:: Data supplied ::

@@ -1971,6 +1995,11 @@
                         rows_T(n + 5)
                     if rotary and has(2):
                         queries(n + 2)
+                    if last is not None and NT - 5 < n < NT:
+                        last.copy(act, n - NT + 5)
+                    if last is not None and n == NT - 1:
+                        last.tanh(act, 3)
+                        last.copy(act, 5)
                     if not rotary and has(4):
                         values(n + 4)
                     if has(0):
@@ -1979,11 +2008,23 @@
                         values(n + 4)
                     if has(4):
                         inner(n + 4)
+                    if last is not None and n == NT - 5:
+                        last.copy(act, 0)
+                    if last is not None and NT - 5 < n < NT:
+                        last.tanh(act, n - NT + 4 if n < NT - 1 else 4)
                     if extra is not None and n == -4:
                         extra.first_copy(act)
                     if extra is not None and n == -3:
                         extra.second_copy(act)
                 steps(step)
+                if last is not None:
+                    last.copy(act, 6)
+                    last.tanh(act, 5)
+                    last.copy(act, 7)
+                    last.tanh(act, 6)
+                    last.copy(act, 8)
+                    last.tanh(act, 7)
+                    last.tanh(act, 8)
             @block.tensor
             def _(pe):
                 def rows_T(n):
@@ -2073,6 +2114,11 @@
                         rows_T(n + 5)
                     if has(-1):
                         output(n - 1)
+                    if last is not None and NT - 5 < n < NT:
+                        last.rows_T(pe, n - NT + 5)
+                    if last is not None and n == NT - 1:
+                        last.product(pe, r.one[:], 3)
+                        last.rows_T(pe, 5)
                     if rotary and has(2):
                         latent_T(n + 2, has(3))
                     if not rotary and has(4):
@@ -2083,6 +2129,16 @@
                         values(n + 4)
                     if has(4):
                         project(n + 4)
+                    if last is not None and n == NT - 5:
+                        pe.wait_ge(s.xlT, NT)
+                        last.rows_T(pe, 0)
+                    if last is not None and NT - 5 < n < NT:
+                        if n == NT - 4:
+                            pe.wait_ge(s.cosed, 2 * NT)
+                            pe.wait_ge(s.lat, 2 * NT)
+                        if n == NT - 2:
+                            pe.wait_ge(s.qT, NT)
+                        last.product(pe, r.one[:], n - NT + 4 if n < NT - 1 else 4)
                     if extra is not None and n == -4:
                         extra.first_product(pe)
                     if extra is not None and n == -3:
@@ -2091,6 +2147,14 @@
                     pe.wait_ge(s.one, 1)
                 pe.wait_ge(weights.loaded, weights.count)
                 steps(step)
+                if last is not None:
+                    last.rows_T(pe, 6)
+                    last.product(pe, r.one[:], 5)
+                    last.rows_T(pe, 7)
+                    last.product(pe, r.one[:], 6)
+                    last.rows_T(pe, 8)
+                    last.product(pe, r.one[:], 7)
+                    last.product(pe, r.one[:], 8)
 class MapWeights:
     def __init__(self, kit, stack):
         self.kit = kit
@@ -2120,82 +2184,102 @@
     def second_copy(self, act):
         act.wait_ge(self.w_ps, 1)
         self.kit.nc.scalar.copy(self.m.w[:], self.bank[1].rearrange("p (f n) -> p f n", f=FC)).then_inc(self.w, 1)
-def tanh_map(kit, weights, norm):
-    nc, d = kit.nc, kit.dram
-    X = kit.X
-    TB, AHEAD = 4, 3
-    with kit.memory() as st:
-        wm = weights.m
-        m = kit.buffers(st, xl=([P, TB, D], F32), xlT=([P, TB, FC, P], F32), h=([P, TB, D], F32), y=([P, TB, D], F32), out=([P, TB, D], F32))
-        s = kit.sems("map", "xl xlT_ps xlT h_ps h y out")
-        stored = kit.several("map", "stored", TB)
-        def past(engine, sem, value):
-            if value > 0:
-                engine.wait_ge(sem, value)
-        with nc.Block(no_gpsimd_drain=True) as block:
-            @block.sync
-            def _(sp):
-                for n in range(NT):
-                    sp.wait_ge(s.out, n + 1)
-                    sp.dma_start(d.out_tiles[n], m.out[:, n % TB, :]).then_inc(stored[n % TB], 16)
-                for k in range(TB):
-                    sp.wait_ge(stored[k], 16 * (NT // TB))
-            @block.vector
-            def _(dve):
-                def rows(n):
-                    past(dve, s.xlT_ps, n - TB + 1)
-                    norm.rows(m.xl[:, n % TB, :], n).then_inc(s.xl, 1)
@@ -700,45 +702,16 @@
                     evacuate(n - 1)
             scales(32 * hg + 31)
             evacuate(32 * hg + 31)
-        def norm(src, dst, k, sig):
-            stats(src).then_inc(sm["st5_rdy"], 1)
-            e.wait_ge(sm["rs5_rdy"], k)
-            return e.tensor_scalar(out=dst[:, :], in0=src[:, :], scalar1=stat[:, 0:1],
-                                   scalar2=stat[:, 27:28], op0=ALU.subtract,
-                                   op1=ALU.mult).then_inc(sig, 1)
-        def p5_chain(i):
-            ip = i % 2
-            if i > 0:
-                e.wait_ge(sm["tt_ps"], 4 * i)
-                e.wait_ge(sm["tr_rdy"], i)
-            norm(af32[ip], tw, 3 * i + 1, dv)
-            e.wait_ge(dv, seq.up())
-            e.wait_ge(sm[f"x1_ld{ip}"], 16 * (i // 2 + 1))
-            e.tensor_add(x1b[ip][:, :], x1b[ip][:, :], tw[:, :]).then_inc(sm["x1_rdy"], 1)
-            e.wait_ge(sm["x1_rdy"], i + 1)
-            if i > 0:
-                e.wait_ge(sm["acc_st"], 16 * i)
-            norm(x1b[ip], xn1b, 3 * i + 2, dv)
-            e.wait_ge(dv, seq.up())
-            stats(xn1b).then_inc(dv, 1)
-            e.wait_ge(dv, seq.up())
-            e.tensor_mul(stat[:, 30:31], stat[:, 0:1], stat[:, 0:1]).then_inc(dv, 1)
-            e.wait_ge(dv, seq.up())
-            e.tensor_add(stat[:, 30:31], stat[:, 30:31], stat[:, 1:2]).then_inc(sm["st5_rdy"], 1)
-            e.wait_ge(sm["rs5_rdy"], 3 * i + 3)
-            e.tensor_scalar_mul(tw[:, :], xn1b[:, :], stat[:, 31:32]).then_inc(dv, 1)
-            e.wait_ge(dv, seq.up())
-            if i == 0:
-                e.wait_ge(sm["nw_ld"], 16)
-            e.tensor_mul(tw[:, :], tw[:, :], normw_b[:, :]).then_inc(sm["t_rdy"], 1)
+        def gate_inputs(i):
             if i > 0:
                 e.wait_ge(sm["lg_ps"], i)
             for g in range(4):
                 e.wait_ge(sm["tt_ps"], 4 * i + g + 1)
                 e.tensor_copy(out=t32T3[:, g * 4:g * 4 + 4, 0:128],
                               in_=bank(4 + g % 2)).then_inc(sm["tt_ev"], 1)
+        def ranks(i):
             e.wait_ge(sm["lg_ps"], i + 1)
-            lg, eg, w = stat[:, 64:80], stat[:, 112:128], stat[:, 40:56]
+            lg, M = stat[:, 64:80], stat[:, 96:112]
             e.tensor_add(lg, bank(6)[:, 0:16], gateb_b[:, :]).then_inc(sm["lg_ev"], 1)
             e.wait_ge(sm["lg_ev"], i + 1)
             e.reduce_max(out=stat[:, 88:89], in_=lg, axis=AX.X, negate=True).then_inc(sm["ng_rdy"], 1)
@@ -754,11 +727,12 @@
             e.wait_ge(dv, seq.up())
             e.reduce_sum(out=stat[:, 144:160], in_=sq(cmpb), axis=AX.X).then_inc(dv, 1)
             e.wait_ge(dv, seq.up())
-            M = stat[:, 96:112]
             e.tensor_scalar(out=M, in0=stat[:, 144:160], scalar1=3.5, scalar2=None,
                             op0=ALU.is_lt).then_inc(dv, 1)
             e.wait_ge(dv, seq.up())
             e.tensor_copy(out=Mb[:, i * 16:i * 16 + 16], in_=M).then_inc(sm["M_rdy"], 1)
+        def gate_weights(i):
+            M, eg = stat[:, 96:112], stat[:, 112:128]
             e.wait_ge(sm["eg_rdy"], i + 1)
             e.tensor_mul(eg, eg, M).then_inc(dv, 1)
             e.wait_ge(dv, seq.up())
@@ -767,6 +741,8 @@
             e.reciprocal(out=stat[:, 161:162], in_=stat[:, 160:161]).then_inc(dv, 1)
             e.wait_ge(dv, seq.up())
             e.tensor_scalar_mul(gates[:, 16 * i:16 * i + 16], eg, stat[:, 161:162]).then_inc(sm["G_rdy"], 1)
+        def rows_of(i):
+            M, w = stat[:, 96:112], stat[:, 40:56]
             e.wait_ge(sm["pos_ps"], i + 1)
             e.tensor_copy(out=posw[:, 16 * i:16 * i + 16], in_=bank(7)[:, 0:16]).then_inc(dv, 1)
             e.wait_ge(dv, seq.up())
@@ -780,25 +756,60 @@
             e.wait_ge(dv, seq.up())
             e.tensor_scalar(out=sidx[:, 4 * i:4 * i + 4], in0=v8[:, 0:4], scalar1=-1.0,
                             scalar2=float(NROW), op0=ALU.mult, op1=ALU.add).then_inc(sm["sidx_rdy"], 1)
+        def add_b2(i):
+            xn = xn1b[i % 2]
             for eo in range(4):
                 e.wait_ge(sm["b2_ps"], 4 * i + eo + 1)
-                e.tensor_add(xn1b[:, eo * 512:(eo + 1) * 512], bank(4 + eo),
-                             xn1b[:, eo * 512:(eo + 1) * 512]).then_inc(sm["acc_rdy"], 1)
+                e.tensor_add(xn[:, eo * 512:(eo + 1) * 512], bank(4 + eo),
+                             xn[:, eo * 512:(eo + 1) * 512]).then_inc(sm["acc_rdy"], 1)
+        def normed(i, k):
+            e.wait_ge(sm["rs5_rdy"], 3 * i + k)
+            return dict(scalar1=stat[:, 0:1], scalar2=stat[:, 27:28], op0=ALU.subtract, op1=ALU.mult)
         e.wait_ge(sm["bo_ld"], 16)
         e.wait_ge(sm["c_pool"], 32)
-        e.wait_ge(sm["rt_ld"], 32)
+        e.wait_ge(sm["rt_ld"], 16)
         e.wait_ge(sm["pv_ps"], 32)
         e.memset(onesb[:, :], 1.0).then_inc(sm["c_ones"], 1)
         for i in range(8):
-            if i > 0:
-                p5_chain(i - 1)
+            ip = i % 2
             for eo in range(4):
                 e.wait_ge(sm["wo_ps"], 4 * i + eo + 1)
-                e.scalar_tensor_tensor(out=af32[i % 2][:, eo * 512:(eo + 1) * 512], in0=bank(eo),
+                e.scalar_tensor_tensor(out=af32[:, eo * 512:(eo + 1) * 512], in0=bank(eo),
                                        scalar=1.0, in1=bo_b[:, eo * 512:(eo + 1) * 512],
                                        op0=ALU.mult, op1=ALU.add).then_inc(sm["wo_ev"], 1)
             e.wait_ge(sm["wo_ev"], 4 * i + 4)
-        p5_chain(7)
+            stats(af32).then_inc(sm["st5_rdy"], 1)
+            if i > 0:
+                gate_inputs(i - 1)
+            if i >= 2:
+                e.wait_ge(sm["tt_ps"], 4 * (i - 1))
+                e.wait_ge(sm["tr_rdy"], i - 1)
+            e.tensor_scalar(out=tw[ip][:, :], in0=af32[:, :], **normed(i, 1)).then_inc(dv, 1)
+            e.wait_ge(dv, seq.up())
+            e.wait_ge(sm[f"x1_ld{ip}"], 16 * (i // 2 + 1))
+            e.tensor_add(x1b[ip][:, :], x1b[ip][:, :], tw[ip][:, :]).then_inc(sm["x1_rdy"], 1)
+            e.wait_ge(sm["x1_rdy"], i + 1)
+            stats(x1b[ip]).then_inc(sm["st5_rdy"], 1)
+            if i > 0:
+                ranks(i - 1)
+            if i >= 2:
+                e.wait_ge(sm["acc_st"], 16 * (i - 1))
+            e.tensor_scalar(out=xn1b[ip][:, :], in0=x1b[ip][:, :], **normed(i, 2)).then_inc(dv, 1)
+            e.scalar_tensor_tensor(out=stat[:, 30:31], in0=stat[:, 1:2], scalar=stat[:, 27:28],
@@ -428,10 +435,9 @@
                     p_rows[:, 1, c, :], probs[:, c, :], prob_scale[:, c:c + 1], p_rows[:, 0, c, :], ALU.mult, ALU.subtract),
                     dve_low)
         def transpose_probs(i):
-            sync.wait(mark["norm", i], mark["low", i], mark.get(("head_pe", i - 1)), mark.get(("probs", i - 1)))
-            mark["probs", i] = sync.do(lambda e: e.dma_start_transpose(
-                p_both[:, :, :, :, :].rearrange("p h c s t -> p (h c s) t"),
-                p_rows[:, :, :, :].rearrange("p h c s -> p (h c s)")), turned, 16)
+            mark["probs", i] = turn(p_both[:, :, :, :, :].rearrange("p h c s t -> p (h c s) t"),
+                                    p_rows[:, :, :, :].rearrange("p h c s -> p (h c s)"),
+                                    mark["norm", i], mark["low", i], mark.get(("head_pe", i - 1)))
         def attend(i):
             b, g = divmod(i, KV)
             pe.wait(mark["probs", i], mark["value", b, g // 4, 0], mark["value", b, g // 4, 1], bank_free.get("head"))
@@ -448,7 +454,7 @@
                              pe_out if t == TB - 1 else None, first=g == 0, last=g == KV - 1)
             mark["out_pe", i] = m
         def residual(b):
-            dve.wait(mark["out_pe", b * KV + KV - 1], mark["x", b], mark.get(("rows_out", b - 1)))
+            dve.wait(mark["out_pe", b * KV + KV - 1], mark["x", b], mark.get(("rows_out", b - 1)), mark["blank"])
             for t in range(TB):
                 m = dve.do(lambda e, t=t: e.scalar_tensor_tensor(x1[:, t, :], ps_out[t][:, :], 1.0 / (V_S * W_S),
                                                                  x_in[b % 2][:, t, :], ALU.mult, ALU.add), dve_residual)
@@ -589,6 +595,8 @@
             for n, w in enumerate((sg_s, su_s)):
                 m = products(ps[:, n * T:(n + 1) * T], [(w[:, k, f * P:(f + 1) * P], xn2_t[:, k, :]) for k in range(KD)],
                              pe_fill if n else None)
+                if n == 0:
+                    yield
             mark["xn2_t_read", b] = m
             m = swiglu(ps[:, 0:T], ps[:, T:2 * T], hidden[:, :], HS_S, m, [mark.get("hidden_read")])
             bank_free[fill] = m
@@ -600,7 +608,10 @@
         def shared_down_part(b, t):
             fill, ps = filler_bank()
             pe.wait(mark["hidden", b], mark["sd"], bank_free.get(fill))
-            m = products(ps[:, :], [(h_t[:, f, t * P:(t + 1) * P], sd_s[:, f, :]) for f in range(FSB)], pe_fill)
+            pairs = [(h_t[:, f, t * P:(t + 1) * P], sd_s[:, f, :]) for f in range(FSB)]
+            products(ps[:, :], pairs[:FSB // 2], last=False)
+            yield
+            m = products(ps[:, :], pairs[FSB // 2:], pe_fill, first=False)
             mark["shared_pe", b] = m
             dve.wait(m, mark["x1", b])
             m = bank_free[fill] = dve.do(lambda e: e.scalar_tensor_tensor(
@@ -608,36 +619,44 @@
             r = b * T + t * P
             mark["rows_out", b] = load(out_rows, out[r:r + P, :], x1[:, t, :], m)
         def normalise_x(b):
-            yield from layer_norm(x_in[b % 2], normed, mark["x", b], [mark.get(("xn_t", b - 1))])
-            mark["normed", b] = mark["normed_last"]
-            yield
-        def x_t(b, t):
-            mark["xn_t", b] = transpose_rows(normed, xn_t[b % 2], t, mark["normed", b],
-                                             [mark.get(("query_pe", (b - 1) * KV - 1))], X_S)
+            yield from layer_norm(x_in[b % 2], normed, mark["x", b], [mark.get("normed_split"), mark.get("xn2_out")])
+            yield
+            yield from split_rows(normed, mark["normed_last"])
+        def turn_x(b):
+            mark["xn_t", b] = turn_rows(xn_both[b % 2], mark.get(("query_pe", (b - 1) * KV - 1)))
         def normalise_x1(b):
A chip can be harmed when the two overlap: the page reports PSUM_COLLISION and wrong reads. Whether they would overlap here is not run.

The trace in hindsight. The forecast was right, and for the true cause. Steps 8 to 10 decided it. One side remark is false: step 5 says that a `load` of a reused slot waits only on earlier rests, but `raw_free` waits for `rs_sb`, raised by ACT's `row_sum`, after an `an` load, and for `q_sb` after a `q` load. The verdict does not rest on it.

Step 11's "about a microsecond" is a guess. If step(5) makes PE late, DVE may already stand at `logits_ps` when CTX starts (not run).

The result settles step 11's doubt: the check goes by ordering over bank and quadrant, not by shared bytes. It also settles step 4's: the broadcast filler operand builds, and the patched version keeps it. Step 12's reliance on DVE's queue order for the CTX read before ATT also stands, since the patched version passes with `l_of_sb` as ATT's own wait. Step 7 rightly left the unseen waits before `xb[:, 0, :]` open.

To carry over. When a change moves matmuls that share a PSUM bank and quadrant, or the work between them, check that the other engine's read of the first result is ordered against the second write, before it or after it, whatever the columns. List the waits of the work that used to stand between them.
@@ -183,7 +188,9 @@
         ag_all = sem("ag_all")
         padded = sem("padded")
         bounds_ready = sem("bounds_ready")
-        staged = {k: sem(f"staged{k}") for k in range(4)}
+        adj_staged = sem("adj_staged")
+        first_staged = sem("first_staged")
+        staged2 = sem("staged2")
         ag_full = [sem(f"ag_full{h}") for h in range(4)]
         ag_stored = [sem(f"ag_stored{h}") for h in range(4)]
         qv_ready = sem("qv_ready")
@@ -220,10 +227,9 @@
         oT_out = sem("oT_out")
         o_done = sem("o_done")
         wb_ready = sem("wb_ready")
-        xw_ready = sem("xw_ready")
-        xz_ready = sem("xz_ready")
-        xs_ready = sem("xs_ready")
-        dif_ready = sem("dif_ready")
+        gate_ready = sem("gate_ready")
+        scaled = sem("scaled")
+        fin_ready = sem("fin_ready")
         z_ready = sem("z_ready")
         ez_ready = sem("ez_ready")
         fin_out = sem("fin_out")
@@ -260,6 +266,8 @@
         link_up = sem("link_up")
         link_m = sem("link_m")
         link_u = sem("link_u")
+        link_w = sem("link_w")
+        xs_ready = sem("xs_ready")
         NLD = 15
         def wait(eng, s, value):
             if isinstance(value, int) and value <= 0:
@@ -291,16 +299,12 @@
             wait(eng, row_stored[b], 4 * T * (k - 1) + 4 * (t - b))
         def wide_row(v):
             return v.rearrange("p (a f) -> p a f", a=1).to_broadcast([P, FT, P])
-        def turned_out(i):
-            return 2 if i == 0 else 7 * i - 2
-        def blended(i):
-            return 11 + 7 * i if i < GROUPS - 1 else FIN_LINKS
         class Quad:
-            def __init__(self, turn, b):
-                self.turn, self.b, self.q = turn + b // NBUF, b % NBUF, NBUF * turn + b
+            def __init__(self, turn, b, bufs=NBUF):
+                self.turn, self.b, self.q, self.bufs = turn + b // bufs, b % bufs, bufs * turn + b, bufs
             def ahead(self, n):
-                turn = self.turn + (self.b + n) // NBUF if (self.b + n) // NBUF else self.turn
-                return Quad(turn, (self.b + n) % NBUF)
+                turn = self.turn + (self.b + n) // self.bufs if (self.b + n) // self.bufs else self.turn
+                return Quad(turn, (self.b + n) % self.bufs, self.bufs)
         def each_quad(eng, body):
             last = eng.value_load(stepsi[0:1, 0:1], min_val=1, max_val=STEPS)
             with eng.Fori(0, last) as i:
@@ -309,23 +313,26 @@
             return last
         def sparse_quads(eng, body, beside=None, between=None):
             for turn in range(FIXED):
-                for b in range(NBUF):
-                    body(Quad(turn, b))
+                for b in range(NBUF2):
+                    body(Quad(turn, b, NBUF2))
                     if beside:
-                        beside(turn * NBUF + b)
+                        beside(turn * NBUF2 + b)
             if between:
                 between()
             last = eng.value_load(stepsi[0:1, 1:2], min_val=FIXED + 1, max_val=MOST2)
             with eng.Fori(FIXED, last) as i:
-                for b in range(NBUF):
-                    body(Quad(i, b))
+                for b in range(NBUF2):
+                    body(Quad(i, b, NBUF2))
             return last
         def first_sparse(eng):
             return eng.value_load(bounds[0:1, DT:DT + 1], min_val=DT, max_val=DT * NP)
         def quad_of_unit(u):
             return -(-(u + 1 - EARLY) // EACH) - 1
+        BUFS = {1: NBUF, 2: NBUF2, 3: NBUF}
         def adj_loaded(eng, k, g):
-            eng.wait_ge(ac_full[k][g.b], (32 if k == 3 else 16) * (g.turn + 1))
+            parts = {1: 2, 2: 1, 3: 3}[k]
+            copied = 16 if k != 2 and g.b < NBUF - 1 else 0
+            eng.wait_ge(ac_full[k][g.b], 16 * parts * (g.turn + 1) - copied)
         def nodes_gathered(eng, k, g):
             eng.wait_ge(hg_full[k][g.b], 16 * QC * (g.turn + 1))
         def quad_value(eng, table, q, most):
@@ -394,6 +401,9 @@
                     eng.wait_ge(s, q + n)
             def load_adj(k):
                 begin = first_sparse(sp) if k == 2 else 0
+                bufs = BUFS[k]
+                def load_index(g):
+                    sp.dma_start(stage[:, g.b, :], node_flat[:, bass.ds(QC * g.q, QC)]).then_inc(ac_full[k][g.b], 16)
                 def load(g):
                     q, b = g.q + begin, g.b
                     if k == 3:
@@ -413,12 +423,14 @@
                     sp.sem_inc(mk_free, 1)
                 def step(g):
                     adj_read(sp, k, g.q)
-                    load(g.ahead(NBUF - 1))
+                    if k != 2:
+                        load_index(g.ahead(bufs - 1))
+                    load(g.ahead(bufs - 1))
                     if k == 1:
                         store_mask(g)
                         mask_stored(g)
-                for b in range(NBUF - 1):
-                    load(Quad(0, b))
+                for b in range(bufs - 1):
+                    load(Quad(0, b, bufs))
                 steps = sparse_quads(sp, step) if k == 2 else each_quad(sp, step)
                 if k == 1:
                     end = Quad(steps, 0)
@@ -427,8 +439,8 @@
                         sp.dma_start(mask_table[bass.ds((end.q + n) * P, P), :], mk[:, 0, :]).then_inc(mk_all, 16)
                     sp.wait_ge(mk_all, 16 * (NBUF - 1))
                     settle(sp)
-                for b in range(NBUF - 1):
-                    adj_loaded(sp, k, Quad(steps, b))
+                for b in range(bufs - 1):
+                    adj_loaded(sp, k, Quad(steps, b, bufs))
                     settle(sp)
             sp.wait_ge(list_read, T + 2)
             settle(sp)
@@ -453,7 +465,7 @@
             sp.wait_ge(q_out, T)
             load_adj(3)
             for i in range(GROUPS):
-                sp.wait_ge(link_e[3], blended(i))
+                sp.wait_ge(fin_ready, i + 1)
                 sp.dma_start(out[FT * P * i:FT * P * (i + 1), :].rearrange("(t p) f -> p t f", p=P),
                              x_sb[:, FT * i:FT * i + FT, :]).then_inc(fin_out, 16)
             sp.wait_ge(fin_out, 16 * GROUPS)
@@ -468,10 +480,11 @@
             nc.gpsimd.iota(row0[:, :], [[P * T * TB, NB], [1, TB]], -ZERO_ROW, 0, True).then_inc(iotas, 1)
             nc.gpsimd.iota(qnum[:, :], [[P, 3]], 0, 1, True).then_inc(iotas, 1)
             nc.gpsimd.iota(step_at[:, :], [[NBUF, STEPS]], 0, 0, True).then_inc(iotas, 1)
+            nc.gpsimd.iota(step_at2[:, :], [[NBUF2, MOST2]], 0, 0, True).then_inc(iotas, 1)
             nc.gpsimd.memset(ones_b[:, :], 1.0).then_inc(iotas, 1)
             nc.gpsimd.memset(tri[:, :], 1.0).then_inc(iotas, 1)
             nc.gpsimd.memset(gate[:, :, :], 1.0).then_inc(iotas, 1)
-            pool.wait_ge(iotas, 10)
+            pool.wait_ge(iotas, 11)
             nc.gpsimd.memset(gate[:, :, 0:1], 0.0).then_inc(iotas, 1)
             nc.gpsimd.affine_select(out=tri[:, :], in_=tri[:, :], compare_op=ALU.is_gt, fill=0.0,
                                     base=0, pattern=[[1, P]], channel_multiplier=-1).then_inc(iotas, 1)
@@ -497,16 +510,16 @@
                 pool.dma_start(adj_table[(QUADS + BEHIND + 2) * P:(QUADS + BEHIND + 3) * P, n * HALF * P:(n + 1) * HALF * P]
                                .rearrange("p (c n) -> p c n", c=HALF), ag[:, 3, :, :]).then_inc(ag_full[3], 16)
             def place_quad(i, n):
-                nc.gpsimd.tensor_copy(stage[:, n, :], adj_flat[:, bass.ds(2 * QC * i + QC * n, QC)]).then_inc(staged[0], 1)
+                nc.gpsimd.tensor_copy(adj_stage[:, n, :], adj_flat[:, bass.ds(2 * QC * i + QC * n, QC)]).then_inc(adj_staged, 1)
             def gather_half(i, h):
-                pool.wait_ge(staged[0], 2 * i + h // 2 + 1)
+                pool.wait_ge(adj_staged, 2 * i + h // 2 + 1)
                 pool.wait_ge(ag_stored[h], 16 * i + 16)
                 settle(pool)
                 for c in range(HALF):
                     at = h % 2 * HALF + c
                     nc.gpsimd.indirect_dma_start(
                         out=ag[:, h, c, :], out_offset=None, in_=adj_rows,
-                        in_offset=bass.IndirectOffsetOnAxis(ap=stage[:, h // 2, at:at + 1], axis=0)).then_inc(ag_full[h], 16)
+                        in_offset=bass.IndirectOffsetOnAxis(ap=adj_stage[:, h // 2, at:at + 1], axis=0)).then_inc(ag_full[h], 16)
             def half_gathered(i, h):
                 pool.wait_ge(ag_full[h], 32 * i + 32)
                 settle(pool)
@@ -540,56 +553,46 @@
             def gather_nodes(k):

:: Description of the task ::
Using only the entries above, output the line with "body(Quad(i, b, NBUF2))", the line with "NBUF - 1 else 0", and all lines between them, exactly as they stand.

:: Completed exercise ::
+                    body(Quad(i, b, NBUF2))
             return last
         def first_sparse(eng):
             return eng.value_load(bounds[0:1, DT:DT + 1], min_val=DT, max_val=DT * NP)
         def quad_of_unit(u):
             return -(-(u + 1 - EARLY) // EACH) - 1
+        BUFS = {1: NBUF, 2: NBUF2, 3: NBUF}
         def adj_loaded(eng, k, g):
-            eng.wait_ge(ac_full[k][g.b], (32 if k == 3 else 16) * (g.turn + 1))
+            parts = {1: 2, 2: 1, 3: 3}[k]
+            copied = 16 if k != 2 and g.b < NBUF - 1 else 0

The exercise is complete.